[Opening GIVEN DATA section]

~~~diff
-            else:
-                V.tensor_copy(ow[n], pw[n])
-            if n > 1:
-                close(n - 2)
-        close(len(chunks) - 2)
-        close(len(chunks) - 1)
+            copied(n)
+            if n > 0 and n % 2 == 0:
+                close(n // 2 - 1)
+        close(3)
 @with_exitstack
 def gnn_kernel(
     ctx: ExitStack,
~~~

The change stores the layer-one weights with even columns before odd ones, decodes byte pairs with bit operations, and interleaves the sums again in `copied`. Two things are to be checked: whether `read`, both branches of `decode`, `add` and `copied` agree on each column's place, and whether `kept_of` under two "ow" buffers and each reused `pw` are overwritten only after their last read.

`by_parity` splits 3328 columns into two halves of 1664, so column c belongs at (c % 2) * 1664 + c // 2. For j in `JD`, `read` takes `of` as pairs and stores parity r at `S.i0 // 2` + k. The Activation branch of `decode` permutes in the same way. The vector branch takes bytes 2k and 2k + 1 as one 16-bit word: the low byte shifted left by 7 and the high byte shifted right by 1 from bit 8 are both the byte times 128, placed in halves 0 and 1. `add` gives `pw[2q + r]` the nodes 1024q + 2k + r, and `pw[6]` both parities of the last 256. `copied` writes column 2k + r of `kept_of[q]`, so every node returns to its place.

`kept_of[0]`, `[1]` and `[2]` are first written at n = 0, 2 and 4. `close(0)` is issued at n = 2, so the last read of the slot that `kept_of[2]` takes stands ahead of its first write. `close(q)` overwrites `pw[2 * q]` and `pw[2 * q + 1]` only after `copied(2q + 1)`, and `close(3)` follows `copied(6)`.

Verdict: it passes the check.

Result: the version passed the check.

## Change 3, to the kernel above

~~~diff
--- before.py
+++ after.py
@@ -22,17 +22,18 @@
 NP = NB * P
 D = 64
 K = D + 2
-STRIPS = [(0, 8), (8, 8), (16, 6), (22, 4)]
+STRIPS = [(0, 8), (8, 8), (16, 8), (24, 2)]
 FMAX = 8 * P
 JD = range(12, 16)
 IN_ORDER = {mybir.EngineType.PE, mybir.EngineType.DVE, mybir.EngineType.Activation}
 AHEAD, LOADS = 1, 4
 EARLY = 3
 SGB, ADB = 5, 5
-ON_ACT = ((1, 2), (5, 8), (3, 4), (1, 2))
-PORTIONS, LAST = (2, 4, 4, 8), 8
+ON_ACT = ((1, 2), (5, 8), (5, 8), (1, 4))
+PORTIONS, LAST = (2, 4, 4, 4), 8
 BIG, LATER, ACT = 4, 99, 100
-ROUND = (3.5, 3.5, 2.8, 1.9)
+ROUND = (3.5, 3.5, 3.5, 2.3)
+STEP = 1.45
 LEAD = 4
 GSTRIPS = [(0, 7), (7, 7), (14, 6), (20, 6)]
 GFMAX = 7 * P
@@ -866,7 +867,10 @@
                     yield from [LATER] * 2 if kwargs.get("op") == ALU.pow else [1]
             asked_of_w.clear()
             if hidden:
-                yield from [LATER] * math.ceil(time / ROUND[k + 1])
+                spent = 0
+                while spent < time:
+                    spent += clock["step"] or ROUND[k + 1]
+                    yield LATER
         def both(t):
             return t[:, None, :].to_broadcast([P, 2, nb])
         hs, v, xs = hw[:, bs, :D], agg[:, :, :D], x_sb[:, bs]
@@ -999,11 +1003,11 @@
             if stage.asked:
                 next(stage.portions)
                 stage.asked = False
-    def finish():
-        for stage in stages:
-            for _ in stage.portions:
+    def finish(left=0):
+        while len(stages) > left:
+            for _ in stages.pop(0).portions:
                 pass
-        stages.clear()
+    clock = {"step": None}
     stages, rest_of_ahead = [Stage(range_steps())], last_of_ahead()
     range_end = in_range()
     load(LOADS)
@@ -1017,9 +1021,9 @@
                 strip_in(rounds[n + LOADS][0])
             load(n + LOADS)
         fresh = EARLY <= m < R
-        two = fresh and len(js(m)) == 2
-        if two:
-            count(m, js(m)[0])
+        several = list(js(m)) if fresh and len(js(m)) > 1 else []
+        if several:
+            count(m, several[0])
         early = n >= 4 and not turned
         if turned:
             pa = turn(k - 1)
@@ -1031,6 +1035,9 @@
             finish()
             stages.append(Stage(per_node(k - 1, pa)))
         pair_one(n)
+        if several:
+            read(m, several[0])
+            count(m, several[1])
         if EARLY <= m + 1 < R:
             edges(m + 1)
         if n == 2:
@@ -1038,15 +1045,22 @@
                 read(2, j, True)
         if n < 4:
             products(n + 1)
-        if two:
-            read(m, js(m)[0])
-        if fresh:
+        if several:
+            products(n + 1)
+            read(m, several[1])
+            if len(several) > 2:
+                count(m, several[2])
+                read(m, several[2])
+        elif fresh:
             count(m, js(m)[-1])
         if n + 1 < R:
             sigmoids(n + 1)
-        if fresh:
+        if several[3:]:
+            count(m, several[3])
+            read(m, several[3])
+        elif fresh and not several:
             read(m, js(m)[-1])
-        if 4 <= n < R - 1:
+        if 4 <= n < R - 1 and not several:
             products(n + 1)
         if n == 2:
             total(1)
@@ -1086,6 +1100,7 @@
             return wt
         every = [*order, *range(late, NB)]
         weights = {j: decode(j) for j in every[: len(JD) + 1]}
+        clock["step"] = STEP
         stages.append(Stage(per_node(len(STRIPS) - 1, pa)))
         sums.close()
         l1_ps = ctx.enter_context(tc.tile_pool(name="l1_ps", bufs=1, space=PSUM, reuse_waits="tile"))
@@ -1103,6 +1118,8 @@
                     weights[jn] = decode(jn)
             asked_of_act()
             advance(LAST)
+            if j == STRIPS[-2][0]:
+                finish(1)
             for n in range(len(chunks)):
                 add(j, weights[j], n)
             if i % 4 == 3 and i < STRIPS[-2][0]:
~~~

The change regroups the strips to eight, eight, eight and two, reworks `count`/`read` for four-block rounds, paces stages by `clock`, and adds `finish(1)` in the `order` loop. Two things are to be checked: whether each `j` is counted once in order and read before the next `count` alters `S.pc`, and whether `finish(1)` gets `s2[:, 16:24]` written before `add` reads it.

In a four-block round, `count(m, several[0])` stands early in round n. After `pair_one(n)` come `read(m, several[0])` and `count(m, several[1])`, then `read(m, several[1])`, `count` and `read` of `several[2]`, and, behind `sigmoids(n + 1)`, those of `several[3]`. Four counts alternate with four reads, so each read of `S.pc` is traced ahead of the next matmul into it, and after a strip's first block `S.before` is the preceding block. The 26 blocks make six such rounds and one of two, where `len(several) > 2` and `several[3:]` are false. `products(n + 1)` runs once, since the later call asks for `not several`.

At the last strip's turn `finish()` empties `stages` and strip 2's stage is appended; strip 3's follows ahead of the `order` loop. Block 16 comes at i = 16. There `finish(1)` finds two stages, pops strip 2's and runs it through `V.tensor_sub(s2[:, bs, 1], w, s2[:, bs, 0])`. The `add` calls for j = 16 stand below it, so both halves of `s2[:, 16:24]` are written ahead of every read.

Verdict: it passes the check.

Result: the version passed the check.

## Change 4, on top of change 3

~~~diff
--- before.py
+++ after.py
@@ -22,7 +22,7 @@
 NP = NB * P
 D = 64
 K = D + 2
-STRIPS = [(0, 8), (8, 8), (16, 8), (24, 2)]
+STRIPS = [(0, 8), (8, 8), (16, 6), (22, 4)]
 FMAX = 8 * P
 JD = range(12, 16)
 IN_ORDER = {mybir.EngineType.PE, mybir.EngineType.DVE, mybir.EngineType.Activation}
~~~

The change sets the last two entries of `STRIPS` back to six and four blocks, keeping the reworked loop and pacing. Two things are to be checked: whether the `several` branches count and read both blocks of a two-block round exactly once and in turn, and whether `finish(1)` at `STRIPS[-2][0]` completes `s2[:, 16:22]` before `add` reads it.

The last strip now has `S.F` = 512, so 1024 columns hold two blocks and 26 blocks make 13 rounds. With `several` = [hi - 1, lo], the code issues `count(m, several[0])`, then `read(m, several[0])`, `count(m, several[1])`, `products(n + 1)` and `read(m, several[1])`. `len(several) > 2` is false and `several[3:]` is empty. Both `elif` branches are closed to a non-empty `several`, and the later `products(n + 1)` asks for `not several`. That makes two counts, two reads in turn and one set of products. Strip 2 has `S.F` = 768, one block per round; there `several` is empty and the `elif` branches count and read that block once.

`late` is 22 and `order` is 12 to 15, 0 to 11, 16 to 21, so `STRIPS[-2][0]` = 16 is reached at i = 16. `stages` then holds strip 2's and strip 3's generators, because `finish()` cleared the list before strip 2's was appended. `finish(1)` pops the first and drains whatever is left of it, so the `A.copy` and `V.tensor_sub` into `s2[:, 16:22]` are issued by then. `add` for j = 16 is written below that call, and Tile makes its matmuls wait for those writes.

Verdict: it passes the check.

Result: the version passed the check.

[Closing GIVEN DATA section]

**DIRECTIONS FOR THIS TASK**
Scan the data above and report each line in which "only" is present.

**SOLUTION TO THE PROBLEM**
The change stores the layer-one weights with even columns before odd ones, decodes byte pairs with bit operations, and interleaves the sums again in `copied`. Two things are to be checked: whether `read`, both branches of `decode`, `add` and `copied` agree on each column's place, and whether `kept_of` under two "ow" buffers and each reused `pw` are overwritten only after their last read.
`kept_of[0]`, `[1]` and `[2]` are first written at n = 0, 2 and 4. `close(0)` is issued at n = 2, so the last read of the slot that `kept_of[2]` takes stands ahead of its first write. `close(q)` overwrites `pw[2 * q]` and `pw[2 * q + 1]` only after `copied(2q + 1)`, and `close(3)` follows `copied(6)`.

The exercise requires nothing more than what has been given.